Ceci est une fiction, mais…

1 – Le financement des lycées publics est une compétence obligatoire du Conseil régional, lequel octroie déjà à titre complémentaire des aides à des lycées privés, ce qui n’est pas suffisant aux yeux du Front National. « Nous vous demandons que les libres choix d’enseignement des familles soient respectés par la Région et ses représentants, et que leurs impôts contribuent au financement de l’ensemble du système éducatif, enseignement public et enseignement libre sous contrat. » Joëlle Regairaz, le 26/05/2011.

2 – « La gestion du chauffage des lycées ne dépendra pas du dogme écologiste » Alexandre Gabriac, le 21/10/2010 à propos d’une délibération sur les lycées écoresponsables.

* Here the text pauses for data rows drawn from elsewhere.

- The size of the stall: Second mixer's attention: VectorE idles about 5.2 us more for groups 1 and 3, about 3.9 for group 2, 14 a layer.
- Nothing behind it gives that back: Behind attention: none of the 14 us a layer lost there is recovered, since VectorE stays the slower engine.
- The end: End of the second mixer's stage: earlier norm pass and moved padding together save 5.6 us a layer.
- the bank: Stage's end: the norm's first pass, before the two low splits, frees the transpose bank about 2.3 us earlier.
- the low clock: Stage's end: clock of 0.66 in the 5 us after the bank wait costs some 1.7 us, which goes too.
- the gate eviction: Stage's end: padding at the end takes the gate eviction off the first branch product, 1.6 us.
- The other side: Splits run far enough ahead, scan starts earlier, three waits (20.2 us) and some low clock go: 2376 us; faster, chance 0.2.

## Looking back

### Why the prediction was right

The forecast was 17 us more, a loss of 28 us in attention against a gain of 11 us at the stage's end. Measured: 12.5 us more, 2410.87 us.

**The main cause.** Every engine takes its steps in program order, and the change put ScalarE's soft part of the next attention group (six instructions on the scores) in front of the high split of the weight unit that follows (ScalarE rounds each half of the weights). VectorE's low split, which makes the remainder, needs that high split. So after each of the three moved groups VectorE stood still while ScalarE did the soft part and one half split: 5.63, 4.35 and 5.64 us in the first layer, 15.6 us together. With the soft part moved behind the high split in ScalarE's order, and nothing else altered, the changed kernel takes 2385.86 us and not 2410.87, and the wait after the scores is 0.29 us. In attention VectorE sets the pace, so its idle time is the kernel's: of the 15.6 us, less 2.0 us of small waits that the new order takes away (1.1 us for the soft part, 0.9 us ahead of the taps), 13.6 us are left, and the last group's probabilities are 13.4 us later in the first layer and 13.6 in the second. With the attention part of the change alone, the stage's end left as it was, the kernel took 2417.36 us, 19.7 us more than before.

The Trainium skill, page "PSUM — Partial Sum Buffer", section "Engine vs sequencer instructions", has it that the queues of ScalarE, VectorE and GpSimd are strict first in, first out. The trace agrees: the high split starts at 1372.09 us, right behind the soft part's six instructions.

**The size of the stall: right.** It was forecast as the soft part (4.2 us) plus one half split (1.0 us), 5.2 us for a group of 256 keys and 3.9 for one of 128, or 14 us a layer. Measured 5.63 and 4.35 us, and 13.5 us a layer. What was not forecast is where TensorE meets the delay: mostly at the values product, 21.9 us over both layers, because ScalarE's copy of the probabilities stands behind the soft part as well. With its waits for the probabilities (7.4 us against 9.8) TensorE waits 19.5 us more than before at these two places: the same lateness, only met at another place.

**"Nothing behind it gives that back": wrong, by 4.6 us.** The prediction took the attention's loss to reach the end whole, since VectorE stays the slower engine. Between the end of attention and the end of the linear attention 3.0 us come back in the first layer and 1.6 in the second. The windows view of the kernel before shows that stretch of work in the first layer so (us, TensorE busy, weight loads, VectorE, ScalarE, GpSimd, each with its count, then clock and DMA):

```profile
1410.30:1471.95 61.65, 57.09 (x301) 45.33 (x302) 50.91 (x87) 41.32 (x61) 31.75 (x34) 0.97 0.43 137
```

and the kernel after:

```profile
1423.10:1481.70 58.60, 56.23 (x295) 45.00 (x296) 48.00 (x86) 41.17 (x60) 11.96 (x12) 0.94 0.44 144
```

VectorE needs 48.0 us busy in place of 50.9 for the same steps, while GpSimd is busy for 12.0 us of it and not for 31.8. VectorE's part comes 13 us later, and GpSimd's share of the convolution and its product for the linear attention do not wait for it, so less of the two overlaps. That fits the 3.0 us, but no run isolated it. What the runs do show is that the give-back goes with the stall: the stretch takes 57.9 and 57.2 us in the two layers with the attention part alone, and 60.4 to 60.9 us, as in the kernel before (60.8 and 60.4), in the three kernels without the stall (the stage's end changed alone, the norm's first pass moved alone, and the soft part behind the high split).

3 – Au conseil régional de Rhône-Alpes, les élus du Front National se sont particulièrement déchaînés contre la proposition d’un «pass contraception» qui proposera aux jeunes une consultation gratuite chez un gynécologue, un dépistage des infections sexuellement transmissibles, etc.

4 – Au Conseil régional de Rhône-Alpes, le 25/06/2011, à propos de la mise en place du pass contraception pour les jeunes, Sophie Robert (FN) s’interroge : « Ne serait-il pas urgent que la collectivité, plutôt que de donner une éducation hygiénique et technique de l’éducation sexuelle en banalisant l’acte, le sexe pour le sexe, (…) leur montre la beauté des relations qui impliquent un respect par rapport à leur corps ? (…) Plus que jamais en ces temps troublés où notre société perd tout repère, et particulièrement les jeunes générations sous l’influence conjuguée d’un totalitarisme sexuel débridé et d’un hédonisme dévastateur, il nous faut revenir aux fondamentaux de la loi naturelle. »

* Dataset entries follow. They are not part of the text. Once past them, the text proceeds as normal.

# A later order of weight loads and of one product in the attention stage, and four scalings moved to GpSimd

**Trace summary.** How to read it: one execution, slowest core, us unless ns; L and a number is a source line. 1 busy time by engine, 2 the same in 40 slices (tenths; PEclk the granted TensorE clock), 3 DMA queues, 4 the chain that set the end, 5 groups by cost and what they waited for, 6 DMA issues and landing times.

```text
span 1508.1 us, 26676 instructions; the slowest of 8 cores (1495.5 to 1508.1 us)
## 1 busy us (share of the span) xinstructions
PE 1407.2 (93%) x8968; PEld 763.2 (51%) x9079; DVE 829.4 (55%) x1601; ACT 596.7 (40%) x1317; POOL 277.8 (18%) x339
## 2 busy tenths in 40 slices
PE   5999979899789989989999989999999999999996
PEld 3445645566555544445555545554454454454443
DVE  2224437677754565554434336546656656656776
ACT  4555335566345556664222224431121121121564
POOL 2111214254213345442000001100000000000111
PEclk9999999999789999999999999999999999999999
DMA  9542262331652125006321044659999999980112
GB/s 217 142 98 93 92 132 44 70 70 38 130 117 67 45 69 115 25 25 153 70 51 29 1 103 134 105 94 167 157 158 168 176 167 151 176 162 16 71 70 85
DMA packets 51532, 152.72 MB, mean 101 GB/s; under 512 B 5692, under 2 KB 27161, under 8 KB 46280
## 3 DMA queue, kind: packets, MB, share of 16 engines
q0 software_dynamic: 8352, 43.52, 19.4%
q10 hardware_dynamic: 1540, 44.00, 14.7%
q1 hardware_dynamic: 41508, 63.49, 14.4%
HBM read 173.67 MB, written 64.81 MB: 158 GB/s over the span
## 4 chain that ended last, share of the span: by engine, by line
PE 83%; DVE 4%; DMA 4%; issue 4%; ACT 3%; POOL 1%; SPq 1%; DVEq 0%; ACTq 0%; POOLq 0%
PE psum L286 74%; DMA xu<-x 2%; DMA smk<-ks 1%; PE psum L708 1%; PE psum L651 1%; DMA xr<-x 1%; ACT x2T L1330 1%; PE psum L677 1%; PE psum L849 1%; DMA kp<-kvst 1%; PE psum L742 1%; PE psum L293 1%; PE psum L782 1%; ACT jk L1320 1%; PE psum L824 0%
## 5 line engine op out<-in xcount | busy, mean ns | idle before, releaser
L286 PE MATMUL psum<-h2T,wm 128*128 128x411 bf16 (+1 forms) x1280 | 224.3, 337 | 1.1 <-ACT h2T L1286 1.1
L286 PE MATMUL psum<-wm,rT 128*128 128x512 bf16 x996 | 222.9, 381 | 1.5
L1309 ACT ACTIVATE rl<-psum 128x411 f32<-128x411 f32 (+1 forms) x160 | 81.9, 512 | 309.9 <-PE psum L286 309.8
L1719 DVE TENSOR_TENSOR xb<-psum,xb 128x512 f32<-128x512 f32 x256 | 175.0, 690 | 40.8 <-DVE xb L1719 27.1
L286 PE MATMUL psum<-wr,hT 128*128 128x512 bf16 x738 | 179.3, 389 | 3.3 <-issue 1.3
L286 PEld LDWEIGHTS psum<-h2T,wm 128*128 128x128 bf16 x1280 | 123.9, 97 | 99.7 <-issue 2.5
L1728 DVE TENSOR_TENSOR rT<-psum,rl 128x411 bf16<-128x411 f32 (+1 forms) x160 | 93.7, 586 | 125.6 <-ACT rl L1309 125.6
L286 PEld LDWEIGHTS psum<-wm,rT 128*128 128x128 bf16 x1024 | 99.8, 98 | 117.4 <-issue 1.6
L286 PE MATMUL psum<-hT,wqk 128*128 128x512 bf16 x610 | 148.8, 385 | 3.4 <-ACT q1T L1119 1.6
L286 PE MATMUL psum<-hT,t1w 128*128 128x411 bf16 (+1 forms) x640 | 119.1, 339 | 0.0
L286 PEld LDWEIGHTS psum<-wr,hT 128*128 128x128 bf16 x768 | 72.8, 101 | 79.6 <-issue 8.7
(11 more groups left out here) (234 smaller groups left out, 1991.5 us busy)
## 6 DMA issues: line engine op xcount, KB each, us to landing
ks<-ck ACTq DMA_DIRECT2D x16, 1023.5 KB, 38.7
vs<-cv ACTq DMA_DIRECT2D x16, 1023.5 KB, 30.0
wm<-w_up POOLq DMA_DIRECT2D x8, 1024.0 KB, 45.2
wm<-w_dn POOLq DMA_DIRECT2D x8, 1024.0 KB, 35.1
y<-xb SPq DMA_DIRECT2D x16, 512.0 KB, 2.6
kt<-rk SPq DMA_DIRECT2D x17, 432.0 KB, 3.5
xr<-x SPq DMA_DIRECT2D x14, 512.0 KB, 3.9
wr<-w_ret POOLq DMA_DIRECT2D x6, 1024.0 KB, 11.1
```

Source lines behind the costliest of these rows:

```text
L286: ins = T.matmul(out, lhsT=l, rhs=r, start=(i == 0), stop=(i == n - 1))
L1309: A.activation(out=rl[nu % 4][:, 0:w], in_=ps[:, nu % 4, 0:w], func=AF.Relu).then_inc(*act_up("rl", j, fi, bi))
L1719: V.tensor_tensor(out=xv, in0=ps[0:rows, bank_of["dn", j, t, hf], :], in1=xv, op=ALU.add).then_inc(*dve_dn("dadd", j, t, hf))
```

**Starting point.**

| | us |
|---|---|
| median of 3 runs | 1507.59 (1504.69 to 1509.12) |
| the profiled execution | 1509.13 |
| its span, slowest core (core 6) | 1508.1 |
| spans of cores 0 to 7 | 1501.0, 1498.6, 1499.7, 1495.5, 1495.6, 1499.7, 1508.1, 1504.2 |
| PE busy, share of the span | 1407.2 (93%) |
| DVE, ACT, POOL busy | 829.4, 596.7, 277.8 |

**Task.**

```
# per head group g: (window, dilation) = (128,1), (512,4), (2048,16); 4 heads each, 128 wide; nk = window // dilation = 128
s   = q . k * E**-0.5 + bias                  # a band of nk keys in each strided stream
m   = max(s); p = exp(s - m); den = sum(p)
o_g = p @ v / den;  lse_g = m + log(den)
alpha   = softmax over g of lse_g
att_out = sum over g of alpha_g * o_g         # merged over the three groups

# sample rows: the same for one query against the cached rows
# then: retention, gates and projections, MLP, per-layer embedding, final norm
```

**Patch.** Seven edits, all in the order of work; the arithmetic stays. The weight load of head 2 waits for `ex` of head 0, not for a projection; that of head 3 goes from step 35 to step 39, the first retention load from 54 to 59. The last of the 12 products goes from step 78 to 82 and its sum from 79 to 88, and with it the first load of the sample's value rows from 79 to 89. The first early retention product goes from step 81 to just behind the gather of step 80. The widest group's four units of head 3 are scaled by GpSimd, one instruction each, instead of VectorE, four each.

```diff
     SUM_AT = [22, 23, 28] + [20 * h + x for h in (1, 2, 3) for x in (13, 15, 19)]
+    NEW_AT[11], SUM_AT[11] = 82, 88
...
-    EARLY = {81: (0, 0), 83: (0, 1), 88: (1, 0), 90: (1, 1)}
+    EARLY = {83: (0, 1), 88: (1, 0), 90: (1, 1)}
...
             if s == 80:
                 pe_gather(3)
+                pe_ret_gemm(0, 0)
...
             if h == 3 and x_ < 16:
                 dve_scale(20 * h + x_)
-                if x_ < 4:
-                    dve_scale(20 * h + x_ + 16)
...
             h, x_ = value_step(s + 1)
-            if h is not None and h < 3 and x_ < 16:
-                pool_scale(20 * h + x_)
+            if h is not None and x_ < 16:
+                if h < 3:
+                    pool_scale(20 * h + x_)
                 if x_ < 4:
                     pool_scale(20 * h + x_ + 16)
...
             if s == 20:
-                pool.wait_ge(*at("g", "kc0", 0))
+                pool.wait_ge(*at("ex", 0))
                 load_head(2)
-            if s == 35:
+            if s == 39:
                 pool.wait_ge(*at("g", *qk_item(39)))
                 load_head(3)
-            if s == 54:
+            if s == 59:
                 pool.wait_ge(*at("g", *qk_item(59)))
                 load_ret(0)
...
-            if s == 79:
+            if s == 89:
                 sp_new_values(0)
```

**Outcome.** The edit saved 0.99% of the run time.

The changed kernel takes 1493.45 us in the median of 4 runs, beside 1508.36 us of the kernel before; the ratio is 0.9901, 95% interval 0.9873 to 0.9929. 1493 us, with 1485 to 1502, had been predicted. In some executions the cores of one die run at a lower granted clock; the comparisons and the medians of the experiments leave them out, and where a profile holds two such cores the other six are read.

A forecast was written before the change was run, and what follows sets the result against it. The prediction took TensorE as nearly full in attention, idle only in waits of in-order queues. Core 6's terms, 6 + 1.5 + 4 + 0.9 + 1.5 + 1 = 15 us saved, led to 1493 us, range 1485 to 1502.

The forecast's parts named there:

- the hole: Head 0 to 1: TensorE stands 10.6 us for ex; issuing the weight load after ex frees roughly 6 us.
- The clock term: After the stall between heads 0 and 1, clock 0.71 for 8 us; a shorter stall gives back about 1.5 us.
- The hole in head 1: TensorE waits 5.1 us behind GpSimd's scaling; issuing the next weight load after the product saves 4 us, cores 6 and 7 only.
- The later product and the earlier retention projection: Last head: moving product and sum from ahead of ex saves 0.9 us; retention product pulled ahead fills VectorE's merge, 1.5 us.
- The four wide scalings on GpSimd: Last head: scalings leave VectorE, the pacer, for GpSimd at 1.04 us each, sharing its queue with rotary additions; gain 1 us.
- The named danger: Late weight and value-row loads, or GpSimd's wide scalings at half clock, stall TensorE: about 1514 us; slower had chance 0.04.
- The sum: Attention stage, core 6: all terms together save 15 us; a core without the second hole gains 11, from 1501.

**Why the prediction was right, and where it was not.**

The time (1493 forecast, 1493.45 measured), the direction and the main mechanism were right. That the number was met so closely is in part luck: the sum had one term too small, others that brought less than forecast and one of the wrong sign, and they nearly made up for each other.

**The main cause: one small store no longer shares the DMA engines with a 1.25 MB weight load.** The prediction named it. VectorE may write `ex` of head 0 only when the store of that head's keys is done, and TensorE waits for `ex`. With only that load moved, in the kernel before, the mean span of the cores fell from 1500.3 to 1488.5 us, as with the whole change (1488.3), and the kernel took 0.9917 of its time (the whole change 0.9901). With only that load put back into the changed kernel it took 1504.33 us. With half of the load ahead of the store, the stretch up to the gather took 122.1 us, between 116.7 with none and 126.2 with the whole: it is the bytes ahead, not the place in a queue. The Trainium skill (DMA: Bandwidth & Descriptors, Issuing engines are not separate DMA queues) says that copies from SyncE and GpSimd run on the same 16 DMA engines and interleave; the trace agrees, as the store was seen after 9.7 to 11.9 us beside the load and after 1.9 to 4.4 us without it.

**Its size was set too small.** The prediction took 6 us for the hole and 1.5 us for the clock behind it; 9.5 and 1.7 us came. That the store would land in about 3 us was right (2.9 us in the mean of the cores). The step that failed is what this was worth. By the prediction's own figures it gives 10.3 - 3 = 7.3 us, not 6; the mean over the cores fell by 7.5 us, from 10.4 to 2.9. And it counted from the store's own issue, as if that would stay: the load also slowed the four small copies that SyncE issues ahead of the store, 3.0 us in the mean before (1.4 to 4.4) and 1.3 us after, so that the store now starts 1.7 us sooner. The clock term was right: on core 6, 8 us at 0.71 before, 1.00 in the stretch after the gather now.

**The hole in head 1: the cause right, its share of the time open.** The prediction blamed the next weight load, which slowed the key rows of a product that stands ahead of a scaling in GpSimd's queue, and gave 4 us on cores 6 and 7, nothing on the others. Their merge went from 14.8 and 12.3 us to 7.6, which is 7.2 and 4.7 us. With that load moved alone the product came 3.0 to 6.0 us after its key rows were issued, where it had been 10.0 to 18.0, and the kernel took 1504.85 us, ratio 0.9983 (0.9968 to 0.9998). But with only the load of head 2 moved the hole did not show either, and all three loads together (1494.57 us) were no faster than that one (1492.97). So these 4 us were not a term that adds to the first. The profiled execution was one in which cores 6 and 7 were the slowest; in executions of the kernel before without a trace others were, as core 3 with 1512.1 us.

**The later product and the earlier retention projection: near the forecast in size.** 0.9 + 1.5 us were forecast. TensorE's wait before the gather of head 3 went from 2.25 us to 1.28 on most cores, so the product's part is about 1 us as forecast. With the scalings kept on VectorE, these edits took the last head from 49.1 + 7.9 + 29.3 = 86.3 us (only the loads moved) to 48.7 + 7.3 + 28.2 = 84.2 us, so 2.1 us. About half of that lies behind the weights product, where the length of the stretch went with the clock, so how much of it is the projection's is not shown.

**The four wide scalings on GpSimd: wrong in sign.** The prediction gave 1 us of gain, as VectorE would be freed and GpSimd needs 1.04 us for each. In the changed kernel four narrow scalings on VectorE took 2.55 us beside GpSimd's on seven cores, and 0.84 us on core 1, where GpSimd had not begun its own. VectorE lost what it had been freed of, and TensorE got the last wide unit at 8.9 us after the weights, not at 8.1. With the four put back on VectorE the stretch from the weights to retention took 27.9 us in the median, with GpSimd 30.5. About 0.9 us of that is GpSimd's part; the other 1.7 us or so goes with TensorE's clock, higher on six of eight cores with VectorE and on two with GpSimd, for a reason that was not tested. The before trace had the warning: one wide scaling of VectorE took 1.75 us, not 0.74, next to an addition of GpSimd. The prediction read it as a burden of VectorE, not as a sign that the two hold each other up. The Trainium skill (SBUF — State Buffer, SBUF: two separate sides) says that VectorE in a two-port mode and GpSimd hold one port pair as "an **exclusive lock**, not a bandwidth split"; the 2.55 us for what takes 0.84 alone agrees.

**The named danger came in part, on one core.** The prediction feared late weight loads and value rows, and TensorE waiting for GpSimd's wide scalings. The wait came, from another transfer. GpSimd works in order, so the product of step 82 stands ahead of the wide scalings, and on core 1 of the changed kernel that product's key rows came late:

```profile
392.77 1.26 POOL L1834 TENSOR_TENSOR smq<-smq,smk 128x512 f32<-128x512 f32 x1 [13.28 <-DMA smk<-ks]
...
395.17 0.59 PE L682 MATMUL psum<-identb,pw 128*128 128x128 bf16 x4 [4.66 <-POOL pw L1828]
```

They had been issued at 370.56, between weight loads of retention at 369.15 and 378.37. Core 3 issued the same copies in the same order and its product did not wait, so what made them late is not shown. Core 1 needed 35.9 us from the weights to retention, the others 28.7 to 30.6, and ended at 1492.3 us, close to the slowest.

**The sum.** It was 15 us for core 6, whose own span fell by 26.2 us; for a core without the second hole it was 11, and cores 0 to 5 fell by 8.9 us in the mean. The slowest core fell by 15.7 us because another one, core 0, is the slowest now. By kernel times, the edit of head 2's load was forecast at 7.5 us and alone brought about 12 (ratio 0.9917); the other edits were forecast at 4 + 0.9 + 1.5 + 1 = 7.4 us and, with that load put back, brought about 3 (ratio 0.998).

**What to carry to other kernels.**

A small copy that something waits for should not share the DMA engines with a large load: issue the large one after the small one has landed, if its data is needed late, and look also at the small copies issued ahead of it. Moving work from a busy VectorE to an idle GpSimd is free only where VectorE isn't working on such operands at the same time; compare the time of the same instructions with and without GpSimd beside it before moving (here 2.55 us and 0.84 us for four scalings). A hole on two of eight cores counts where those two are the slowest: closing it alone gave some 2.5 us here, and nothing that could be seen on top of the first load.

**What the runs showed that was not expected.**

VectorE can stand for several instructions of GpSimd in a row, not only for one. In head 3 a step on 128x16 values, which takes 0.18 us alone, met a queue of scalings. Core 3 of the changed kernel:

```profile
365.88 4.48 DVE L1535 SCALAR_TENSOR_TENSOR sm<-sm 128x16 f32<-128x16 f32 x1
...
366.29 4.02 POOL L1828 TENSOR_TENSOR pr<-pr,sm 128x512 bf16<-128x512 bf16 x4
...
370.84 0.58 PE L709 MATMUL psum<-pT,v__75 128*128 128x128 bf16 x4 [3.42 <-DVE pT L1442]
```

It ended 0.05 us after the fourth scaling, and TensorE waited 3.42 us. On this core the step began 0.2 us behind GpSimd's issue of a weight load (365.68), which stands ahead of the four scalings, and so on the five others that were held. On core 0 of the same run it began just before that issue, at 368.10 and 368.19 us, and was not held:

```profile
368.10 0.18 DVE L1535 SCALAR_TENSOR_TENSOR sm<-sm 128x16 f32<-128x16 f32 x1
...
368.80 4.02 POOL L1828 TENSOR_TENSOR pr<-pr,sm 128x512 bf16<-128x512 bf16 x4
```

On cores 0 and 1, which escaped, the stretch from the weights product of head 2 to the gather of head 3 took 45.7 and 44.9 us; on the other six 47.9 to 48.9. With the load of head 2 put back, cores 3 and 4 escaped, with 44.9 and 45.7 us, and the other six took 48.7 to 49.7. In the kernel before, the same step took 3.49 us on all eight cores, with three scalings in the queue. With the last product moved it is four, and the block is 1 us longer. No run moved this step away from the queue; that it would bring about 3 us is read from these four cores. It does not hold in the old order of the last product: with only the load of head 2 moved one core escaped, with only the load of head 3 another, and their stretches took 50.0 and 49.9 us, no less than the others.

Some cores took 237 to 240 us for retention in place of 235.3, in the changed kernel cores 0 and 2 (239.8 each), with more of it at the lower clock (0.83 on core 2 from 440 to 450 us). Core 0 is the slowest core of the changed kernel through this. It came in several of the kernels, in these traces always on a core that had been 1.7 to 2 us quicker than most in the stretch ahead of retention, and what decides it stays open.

5 – Au conseil régional de Rhône-Alpes, les élus FN votent contre le programme des «lycées éco-responsables».

6 – Le 25 octobre 1996, à Montceau-les-Mines, à l’occasion d’une réunion publique du Front National animée par Bruno Gollnisch, le service de sécurité du parti, le DPS, s’est signalé par sa tenue vestimentaire et le matériel utilisés : pantalon et blouson de toile bleu foncé, casques, boucliers. Ses membres ont repoussé des contre-manifestants par des charges organisées. Le maire de la ville a déposé une plainte pour usurpation d’uniforme.